Crisis Communications--Both Legally Required and Strategically Wise
When companies file Chapter 11, they communicate on a number of fronts and through a number of means. Pleadings are fashioned to convey a particular message to the court, creditors and anybody else who might read them. Public companies have certain mandatory disclosures in the form of 8Ks. More importantly, and more interestingly, communications strategies are undertaken by debtors to inform but reassure their customers, vendors and the public. This program will be led by experts in the field of communications in the face of a bankruptcy. Issues include securities law compliance prepetition, avoiding improper plan solicitation, the role of communications professionals in messaging even in filed documents and in case proceedings, such as the first day declaration and at the 341 meeting and, post-petition when court approval is necessary or advisable.

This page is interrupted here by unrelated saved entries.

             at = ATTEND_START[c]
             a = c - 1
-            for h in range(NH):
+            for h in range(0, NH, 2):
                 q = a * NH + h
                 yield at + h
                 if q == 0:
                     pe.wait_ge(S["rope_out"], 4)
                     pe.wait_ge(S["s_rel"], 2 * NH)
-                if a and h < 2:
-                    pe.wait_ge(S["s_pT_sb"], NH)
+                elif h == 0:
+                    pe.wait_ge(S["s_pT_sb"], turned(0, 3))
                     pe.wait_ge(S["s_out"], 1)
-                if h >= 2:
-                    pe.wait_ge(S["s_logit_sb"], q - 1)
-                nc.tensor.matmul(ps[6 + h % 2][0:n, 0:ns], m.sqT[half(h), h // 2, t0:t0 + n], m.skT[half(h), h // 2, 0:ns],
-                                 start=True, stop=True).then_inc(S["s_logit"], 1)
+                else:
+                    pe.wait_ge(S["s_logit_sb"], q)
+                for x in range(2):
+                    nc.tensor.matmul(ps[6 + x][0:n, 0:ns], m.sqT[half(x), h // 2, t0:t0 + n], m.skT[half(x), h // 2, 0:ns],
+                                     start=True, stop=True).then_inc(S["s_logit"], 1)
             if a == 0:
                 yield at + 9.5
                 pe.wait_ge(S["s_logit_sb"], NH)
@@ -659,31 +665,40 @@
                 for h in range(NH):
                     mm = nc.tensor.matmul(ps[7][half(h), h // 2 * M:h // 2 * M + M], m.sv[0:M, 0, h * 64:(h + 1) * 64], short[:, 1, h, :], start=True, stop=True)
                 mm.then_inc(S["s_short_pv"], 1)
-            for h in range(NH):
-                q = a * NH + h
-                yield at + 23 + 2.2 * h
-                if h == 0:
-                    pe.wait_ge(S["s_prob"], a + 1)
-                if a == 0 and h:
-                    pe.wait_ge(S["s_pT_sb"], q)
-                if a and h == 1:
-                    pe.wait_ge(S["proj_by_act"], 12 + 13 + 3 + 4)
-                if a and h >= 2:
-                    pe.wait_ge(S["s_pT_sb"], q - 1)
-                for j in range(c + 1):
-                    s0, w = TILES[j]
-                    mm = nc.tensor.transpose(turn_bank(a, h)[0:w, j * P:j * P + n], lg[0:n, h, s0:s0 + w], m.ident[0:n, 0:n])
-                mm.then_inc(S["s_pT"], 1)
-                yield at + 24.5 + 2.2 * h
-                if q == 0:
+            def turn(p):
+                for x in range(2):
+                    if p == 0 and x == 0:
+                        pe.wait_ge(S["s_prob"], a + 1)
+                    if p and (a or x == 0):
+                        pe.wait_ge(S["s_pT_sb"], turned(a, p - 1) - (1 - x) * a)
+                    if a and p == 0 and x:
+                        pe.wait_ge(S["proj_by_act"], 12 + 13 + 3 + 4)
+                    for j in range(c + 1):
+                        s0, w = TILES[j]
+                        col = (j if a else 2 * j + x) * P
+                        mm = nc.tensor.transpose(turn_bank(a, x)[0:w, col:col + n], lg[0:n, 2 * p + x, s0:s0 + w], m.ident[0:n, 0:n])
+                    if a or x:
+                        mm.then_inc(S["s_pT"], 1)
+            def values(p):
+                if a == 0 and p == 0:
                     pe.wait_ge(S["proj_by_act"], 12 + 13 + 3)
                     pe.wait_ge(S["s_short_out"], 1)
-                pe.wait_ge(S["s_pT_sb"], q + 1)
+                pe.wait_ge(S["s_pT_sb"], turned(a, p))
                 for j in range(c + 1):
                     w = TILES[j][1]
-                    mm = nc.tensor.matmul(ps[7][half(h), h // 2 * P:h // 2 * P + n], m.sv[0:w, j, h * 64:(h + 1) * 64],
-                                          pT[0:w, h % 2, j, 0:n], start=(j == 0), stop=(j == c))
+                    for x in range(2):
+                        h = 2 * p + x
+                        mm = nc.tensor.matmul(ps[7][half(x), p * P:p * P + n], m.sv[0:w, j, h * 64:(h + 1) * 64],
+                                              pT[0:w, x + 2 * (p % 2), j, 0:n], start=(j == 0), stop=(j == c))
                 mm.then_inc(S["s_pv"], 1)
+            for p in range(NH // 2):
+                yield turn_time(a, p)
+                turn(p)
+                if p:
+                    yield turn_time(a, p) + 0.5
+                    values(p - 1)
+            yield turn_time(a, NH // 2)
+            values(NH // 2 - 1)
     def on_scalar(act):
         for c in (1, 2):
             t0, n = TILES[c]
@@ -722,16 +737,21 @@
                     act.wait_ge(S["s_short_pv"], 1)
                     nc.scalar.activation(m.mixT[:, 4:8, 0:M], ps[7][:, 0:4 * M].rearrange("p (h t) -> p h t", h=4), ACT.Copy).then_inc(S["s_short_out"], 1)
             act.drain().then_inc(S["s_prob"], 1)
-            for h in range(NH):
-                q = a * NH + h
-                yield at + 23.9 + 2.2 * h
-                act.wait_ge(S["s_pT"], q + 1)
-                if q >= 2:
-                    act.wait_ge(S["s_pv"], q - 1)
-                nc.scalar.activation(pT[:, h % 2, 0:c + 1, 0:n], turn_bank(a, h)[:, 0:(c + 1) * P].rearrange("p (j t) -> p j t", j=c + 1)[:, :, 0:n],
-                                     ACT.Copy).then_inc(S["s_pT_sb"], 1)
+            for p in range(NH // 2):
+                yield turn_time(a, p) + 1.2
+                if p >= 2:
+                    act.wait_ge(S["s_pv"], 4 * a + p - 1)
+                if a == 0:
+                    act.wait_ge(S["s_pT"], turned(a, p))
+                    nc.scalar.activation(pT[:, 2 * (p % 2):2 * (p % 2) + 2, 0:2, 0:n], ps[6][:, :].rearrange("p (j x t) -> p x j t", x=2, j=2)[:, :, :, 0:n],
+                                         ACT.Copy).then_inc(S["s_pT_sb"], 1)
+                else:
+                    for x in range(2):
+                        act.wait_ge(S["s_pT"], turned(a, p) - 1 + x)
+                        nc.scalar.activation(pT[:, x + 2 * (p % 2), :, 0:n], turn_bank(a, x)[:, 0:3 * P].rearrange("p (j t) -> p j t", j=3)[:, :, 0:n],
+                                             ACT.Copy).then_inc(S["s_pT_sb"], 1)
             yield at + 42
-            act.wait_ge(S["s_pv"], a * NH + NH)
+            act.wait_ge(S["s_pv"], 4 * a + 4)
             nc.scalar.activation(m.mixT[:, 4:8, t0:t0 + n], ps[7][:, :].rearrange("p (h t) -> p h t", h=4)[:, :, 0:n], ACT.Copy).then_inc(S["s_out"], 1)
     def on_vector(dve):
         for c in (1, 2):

Debtor Migration--Intercontinental, Inter-District and Back
Recent cases have evidenced one form of jurisdictional migration and two forms of venue migration. As to the jurisdictional migration, international companies with virtually no U.S. connection seek to, and generally succeed at, establishing a sufficient U.S. presence to file a Chapter 11 in the United States because, if there are reorganization proceedings in the countries that are their COMIs, they are perceived as inadequate (Marco Polo, Omega, GenMar). What has worked for non-U.S. companies seeking to invoke U.S. Bankruptcy Court jurisdiction, and what is the legal authority? Venue migration is nothing new--debtors file in their place of incorporation rather than the venue in which their headquarters or primary operations are. What are the factors that go into that decision? Finally, sometimes debtors are forced to migrate back. What factors have resulted in a change of venue? (Houghton Mifflin and Patriot Coal).
The Ebbs and Flows of a Chapter 11 War: the Planet Fitness Reorganization, a Case Study
This program will focus on the legal and business challenges that faced counsel to a debtor, secured lenders and franchisor in a hotly litigated, modest-sized Chapter 11 in Massachusetts involving a two-tiered ownership of six Planet Fitness franchisees. Filed in 2010 and ending with a confirmed plan in 2012, the case involved shifting allegiances, successive plans, alternative considerations of an asset sale vs a change in equity ownership depending on litigation with the franchisor, and a plethora of challenging issues, including (i) the contested settlement of litigation challenges to one secured creditor, (ii) the potential cram-down of a second secured creditor, (iii) the treatment of leases intended as security, (iv) disputed feasibility, (v) the ability to assume (and assign) the franchise agreements, (vi) whether the franchisor’s right of first refusal was enforceable, (vii) whether de-branding is a real alternative to a continuation of the franchise, (viii) whether the franchisor’s rights were waived during the case, and (ix) claims estimation. See In re Chicago Investments, LLC, 470 B.R. 32 (Bankr. D. Mass. 2012).